During a workshop in Bundaberg last year, Ms Leahy proposed Pacific Storms as an idea to Bianca Acimovic, colleague and exhibition officer at the Bundaberg Regional Art Gallery.
After much discussion and a written proposal, the gallery accepted the idea and Joycelin, 20 years experience in working with PNG and other Pacific artists, invited over 30 artists across the Pacific islands and within the Australian diaspora communities to have a collaborative show to highlight climate change and a number of other challenging issues in the Pacific.
These included the killer disease HIV AIDS, security, logging, and many other social threats.
Ms Leahy’s interest in climate change and how it affects cultures of coastal communities in the Pacific culture in the Pacific led to call for new art for a topic which is a hot global debate, but one that is serious for many islanders who watch their homes disappear under the seas with sea level rise and other intense weather.
“Australia has significant geographical, historical and economical ties with the Pacific islands,” she says.
“It is important for Australians to learn more about the Pacific people, as many now live and contribute to the economy and call Australia ‘home’.
“The Pacific Storms programme at Bundaberg Regional Art Gallery extends to and links the community through family and artist community collaborations, professional development and celebrations of Pacific Culture.
“Apart from Bianca and myself, several other artists are all helping to pull together what we need for the show as given the obvious economy state of our country; it has been very tough trying to get assistance.
“However, I am proud to say that the show has developed a momentum and we have been inundated with inquiries about the art, programme and involvement of others.
“It is also a good opportunity to assist the artists to do business with Australian galleries, museums and collectors as well as general public for future business partnerships.
“We are looking for a second venue in Brisbane and in hope to keep the show running for a further six to eight weeks.
Pacific Storms explores the spirit, life, and challenges of the contemporary Pacific peoples.
Pacific Islanders are proud of their resources, ocean, land, environment, culture, arts, languages and their traditional knowledge.
The Pacific remains one of the few regions in the world where you can find many hundreds of languages spoken, diverse cultures and some of the most vulnerable communities on the globe.
Being rich in both tangible and intangible heritage provides Pacific people with an endless source for artistic expression.
“The unique art forms are evidenced in museum and gallery collections all over the world, collected over centuries,” Ms Leahy says.
“It is from this valuable artistic source that a selection of well-known and emerging artists across nine countries was challenged to use their heritage to create a contemporary Pacific expression.
“In their interpretation of who they are and how they feel about their societies, these new works were developed.

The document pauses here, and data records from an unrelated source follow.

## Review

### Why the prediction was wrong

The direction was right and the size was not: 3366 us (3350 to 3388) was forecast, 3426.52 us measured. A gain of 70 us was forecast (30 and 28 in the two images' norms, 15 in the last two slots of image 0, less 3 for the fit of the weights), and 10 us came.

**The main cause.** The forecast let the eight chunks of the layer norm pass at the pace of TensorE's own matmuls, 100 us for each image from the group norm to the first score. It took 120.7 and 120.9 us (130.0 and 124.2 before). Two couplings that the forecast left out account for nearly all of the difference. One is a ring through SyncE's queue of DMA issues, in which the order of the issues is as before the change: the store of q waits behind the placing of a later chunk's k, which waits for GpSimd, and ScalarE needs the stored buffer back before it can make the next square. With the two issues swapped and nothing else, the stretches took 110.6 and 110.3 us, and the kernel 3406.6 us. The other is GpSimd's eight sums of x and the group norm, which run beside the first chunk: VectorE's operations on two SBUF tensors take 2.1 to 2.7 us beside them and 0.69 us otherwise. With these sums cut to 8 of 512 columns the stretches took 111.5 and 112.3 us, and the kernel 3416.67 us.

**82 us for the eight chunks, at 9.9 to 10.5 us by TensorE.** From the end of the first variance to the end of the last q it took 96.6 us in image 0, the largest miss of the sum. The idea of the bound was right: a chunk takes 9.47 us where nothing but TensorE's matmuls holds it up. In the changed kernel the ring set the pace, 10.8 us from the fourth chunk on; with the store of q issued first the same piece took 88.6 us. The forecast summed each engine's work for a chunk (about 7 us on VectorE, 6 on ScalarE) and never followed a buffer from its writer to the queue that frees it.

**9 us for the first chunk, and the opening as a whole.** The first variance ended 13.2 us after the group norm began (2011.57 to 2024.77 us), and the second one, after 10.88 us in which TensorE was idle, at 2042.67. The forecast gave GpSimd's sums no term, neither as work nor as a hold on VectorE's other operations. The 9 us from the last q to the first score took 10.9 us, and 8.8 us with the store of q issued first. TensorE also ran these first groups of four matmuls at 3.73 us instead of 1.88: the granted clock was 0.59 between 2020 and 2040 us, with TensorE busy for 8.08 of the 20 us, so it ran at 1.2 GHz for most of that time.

“In Pacific Storms, the challenge was to draw away from mainstream society’s categories and stereotypes of what is Pacific art and who Pacific people are, to explore new aesthetics.
“Pacific Storms is also a platform of contemporary creativity which integrates and addresses the real issues of the modern Pacific society.
“The Pacific region is marked by exceptional cultural and biological diversity within spectacular physical landscapes; thus each has their own unique way of building resilience to climate change, globalisation, security and civil unrest, HIV-AIDS and many other social issues.
“These expressions are exhibited in hope that wider audiences understand the complex issues through the diversity of art across the Pacific.”